Significantly, the research reveals that poor retail sales and increasing void rates have not yet dented retail rental value growth. Retail warehouses are securing the strongest rental growth within the sector, 4.9% per year at end-Q3 2005. High street shop rental values are experiencing modest, but nonetheless improving growth of 2.2% (versus 1.7% in Q2). Shopping centre rental growth has moved roughly in line with that of high street shops, having secured a modest uplift from 1.8% in Q2 to 2.5% in Q3.
Recent capital value performance in the retail property sector is slightly less encouraging, however. Having enjoyed the best capital growth over the past three years, retail is no longer the property type with this performance edge. Both the offices and industrials sectors are benefiting from declining yields to the extent that all three sectors' capital value gains from yield movements are now in the 10%-12% per year range.
To date, investors appear to have kept their faith in retail property mainly on the back of compressing yields, which have given a boost to shop values in particular. Indeed, with the slide in retail sales growth possibly halted, all three of the retail subsectors are enjoying better total returns now than in June. Shops and centres, the two town-centre types, now have better rates of rental, yield and total return performance than at any time this year. This was anticipated by Donaldsons and a handful of others, but is well beyond the expectation of the wider market. Interestingly, in a significant investment performance shift, town centre shops, sometimes cast as the sector's ugly ducklings, are once more outpacing retail warehouses, which have been seen as retails' swans.
Overall, Q3 2005 set a new record high for net investment by the property unit trusts and other monthly and quarterly valued funds committing just short of £2 bn.
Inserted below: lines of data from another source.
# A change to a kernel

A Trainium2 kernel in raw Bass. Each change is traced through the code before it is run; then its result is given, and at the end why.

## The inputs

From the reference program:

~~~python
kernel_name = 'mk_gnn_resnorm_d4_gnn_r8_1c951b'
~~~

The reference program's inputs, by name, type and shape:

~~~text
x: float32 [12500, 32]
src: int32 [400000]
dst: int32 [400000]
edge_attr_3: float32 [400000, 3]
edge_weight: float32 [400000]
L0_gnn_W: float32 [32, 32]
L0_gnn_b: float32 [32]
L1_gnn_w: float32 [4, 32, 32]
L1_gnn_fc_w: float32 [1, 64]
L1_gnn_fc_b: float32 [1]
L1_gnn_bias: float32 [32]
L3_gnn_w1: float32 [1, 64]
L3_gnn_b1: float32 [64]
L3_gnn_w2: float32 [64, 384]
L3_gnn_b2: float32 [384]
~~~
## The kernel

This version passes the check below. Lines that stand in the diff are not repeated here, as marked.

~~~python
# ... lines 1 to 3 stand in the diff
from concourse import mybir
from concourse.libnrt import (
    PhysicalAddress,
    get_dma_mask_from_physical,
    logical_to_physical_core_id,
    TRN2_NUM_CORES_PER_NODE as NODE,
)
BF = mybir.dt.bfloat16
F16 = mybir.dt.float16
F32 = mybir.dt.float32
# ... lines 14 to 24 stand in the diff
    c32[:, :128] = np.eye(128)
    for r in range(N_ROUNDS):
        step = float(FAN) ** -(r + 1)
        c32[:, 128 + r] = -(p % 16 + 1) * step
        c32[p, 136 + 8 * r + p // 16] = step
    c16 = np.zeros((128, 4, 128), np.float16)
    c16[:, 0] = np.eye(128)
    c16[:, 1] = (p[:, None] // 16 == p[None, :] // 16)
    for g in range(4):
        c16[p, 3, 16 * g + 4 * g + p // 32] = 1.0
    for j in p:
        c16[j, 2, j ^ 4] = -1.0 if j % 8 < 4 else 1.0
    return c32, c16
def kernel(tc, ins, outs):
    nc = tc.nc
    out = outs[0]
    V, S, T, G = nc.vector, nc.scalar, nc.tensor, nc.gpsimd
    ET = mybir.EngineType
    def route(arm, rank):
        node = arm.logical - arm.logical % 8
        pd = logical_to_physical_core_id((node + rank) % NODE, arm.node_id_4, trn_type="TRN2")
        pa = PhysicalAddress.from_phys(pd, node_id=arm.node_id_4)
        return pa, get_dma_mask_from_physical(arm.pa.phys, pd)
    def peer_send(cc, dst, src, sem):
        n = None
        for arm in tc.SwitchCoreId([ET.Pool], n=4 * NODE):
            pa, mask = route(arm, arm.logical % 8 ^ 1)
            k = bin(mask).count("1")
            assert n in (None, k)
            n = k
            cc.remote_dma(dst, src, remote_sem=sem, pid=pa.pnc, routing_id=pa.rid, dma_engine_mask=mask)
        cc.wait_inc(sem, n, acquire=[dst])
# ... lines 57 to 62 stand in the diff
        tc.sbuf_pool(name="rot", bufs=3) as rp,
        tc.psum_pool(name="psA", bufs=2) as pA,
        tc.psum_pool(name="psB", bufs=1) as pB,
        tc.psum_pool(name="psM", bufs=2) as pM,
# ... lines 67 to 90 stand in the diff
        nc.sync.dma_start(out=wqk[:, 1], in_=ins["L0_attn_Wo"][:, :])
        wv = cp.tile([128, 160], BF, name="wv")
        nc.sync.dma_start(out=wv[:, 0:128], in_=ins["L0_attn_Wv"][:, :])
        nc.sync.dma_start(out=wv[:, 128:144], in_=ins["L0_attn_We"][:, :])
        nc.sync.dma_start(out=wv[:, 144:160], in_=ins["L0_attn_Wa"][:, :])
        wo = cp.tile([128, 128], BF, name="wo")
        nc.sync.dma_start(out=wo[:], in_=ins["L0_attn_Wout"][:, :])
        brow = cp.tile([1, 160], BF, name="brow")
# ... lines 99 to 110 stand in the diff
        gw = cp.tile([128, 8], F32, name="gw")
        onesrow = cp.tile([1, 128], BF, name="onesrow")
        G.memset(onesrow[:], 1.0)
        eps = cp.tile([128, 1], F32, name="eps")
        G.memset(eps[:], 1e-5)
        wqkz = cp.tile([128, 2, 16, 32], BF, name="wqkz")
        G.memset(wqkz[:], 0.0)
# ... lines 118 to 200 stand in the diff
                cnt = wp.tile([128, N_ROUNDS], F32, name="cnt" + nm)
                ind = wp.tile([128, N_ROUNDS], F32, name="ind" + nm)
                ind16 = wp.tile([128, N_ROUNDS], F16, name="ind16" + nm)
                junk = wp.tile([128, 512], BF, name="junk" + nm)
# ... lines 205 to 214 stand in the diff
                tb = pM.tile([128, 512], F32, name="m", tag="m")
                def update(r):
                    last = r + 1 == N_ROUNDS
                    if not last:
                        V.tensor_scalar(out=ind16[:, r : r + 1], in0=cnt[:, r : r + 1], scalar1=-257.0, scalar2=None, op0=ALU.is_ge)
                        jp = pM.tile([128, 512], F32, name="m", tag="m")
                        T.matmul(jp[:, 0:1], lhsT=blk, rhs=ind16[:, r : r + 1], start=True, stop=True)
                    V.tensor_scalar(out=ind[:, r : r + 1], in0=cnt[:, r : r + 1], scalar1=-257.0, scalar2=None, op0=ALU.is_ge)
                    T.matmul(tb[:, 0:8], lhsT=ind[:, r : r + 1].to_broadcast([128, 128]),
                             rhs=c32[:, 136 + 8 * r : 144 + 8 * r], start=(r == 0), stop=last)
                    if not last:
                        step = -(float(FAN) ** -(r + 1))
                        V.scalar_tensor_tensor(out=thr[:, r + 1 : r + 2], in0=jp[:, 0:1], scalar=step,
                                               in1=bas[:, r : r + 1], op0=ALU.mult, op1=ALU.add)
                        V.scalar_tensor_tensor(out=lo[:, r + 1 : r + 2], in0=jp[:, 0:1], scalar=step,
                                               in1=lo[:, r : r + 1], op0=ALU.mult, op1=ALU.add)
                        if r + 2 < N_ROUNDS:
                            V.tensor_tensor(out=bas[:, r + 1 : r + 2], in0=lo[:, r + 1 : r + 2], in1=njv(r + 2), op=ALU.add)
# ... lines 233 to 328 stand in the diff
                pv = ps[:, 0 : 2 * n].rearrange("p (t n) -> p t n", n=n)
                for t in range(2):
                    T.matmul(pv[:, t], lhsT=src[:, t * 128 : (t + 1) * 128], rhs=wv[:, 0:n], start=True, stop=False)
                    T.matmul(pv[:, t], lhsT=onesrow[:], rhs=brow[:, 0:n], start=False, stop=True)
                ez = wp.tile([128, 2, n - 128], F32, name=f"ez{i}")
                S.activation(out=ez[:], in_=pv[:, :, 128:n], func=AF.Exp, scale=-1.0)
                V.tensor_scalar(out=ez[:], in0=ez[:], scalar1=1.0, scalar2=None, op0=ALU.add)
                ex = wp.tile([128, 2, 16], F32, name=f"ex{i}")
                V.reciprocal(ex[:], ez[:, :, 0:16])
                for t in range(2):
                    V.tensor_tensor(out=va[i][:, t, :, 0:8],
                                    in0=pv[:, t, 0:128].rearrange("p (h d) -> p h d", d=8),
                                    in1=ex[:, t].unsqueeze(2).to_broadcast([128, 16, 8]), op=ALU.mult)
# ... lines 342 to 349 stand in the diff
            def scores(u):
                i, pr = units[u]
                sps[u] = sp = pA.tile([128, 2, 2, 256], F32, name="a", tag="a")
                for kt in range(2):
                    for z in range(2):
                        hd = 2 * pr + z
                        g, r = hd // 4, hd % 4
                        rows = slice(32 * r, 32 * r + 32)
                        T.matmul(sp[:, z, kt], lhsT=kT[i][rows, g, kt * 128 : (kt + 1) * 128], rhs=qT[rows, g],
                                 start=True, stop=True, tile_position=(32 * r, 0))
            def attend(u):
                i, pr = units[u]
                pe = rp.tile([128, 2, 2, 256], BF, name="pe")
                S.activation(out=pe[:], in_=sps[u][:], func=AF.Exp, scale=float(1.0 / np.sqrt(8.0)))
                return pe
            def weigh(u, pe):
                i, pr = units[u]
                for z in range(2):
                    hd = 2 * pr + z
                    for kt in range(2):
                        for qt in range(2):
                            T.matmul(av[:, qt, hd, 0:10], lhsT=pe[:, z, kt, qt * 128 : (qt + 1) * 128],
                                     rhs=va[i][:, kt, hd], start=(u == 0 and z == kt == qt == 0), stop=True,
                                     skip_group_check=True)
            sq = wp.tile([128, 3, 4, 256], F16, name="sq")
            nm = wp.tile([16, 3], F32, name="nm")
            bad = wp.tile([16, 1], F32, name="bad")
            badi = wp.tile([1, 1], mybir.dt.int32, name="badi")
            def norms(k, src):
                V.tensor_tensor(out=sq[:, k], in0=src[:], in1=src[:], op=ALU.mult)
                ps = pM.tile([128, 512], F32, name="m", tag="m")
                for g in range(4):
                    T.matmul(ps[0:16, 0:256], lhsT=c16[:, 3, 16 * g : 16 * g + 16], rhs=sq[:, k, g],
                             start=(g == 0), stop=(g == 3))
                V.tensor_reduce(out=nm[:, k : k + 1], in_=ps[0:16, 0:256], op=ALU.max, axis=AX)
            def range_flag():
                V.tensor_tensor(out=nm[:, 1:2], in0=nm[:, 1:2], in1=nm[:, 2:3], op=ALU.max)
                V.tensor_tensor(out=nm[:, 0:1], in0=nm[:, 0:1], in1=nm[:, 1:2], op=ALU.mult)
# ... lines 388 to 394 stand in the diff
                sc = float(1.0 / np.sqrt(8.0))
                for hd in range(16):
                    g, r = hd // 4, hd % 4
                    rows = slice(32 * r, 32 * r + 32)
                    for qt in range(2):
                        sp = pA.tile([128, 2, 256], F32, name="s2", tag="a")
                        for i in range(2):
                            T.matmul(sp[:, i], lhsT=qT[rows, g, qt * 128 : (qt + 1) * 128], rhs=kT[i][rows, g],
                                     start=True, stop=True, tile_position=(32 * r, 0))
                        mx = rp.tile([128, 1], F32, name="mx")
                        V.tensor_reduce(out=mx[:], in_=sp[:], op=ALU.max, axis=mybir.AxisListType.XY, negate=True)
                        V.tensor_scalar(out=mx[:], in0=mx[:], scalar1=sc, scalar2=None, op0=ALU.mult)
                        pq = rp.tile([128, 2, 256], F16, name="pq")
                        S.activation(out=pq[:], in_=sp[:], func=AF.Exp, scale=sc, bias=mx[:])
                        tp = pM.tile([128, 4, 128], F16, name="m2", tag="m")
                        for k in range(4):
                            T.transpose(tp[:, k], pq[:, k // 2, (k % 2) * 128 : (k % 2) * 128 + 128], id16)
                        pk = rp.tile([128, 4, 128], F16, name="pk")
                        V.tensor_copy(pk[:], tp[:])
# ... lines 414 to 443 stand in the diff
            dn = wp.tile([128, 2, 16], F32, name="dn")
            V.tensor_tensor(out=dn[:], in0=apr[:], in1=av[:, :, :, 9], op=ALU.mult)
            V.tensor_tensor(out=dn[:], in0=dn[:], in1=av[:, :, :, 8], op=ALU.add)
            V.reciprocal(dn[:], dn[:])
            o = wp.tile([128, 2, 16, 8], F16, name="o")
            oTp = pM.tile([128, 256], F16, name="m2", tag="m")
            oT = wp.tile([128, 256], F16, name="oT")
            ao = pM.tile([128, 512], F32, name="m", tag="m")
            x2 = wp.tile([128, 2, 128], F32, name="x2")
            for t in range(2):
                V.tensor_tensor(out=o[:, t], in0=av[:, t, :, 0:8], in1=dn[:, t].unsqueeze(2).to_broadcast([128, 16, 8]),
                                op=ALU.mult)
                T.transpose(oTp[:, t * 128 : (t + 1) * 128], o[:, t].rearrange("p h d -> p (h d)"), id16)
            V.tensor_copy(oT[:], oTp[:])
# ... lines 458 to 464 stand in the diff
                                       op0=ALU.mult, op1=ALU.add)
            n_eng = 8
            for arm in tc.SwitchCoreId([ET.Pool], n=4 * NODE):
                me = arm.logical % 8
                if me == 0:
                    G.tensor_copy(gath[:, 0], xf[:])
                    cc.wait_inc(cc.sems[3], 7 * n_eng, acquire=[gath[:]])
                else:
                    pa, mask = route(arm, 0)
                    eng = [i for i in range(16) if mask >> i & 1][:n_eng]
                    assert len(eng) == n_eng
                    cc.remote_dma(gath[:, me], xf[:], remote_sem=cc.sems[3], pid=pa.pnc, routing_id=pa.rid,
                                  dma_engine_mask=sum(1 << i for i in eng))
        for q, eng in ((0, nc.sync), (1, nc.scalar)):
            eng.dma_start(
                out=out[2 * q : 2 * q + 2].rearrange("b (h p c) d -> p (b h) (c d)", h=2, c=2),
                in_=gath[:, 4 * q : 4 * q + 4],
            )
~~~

Given the complaints about stock shortage, this is a notable feature - and implies that market strength will continue across all property investment sectors for some while yet. Retail investment spending accounted for nearly half the record net spending, however this was balanced by the funds' increased commitment to offices and industrials.
Bryan Duncan, head of retail at Donaldsons, comments: "Despite a renewed enthusiasm for the offices sector, there is plenty to suggest that retail remains a safe bet. Falling retail sales alone are not a cause for concern as our research demonstrates that there is no correlation between sales growth and rental growth. If retail property continues to perform through a combination of positive yield shift and rental growth, it will retain its allure to investors."